RUNES SANGUINIS / Una Noche en Malnéant – Por Clark Ashton Smith

Mi estancia en la ciudad de Malnéant ocurrió durante un periodo de mi vida no menos penumbroso y confuso que la ciudad misma y las neblinosas regiones que se extienden a su alrededor. Yo no tengo ningún recuerdo preciso de su ubicación, ni tampoco puedo yo recordar exactamente cuándo y cómo la visité. Pero yo había escuchado vagamente que semejante lugar estaba situado en la ruta de mi viaje; y cuando arribé al río envuelto en nieblas que corre al píe de sus murallas, y escuché más allá del río los tañidos mortuorios de muchas campanas, deduje que me estaba aproximando a Malnéant.

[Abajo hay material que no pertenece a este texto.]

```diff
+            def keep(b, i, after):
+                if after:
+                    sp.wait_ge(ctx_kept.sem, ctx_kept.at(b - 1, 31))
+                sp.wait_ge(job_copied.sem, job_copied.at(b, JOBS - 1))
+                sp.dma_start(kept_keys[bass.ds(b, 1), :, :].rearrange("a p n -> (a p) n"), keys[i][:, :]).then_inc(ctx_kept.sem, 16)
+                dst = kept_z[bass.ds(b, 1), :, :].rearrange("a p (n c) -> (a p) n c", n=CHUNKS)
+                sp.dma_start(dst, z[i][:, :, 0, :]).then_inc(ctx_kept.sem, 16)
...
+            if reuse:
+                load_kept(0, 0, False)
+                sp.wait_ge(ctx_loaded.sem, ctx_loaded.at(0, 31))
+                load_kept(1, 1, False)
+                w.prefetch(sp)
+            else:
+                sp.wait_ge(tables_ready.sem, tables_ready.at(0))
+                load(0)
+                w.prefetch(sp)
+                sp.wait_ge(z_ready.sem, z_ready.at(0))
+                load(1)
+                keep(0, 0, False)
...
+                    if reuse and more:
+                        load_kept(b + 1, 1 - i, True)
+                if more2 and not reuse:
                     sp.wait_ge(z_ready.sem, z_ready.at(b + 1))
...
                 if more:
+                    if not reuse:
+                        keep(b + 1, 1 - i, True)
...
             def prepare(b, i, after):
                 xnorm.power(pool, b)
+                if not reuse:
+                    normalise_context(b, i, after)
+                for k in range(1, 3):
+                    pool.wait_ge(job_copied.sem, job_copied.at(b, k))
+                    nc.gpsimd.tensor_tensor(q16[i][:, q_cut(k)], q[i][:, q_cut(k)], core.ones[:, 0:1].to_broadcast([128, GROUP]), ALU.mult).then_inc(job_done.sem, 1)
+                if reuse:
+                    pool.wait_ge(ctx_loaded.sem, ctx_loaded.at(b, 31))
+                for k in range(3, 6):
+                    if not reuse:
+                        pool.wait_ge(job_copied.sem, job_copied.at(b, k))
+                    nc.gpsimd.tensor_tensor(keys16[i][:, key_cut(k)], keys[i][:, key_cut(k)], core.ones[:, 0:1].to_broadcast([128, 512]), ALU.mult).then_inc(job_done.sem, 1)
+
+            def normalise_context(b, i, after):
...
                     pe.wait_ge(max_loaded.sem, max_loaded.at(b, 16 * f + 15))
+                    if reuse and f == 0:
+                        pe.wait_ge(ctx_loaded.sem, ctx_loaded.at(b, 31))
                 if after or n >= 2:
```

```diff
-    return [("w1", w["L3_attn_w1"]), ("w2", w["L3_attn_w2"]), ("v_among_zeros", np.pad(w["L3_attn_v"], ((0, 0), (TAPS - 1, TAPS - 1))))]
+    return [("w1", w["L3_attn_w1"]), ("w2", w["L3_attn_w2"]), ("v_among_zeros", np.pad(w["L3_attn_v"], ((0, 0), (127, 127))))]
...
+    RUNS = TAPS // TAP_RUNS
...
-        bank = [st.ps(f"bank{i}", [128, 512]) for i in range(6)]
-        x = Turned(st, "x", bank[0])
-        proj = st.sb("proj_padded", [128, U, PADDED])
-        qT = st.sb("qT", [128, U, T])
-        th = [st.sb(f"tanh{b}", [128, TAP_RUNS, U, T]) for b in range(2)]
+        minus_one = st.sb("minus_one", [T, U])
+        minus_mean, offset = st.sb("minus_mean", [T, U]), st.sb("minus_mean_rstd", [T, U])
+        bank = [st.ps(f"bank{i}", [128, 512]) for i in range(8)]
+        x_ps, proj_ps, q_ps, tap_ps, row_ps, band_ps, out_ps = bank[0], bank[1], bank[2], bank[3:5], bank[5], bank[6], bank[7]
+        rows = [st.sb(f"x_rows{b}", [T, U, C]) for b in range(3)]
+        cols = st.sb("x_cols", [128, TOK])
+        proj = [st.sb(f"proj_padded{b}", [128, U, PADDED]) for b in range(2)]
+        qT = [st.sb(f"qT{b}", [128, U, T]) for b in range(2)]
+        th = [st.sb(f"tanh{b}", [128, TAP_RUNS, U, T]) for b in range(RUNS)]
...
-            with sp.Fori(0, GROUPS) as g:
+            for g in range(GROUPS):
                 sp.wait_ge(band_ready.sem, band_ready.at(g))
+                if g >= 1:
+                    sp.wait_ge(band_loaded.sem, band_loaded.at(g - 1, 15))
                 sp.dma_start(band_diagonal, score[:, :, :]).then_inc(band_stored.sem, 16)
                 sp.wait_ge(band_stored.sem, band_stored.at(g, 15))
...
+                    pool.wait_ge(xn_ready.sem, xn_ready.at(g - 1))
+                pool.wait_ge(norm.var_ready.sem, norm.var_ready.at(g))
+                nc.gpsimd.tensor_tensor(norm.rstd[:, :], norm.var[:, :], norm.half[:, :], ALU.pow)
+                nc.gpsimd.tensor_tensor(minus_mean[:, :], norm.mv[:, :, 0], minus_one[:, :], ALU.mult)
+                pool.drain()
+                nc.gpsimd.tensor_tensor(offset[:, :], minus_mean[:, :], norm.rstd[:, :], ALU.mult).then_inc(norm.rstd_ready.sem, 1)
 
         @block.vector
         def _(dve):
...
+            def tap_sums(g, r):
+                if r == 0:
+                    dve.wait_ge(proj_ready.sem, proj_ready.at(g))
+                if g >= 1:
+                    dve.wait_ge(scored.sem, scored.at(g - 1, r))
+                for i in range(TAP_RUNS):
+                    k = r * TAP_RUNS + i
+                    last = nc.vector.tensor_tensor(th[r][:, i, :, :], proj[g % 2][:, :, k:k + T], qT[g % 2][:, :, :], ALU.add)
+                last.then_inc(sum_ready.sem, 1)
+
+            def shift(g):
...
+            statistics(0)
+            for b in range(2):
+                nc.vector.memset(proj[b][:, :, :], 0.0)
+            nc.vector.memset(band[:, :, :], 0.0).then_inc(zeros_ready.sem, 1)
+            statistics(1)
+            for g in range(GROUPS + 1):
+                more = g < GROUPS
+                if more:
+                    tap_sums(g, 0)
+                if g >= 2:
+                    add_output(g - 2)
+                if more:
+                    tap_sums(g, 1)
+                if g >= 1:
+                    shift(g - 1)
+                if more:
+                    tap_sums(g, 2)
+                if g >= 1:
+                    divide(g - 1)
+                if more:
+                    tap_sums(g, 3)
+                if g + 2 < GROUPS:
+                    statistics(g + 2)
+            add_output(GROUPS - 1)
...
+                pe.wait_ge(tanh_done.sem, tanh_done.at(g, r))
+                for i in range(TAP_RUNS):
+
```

Al llegar al gris y colosal puente que cruza el río, yo pude haber continuado si así lo quería, por otras rutas que conducían a remotas ciudades: pero me parecía que bien podría penetrar en Malnéant como a cualquier otro lugar. Y así fue que emprendí la marcha sobre el puente de sombríos arcos, bajo el cual las aguas negras fluían en sigilosa división y eran unidas nuevamente en silencio como la Estigia y el Aqueronte.

He dicho que ese periodo de mi vida era penumbroso y confuso: causado en su mayor parte, quizás, por mi necesidad de olvido, a mi persistente y en ocasiones parcialmente premiada búsqueda del olvido. Y aquello que necesitaba olvidar sobre todo, era la muerte de la dama Mariel, y el hecho de que yo mismo le había dado muerte de manera tan segura, como si hubiese cometido el acto con mis propias manos. Porque ella me había amado con una ternura más pura y profunda que la mía; y mi inestable temperamento, mis ataques de cruel indiferencia y feroz irritabilidad, habían destrozado su frágil corazón. Así que buscó el alivio de un veneno letal; y luego que ella había sido puesta a descansar en las sombrías catacumbas de sus ancestros, yo me volví un vagabundo, perseguido y torturado eternamente por un tardío remordimiento. Por meses, o años, no estoy seguro, yo vagué de una ciudad del viejo mundo a otra, prestando poca atención adónde iba con tal de que estuvieran disponibles el vino y los demás agentes del olvido… Y de esa manera llegué, en algún momento de mi infinito peregrinar, a los lúgubres alrededores de Malnéant.

El Sol [si alguna vez hubo un sol sobre la región] había estado perdido por no sé cuanto tiempo en un cielo de vapores plomizos; el día era tétrico y melancólico. Pero ahora, debido a la espesura de las sombras y la neblina, yo sentía que la noche debía estar cerca; y las campanas que había escuchado, a pesar de sus tañidos pesados y sepulcrales, brindaban al menos la seguridad de un posible refugio para la noche. De manera que crucé el largo puente y entré a través del siniestro bostezo de la puerta con pasos apresurados, si bien sin ninguna alarma en mi espíritu.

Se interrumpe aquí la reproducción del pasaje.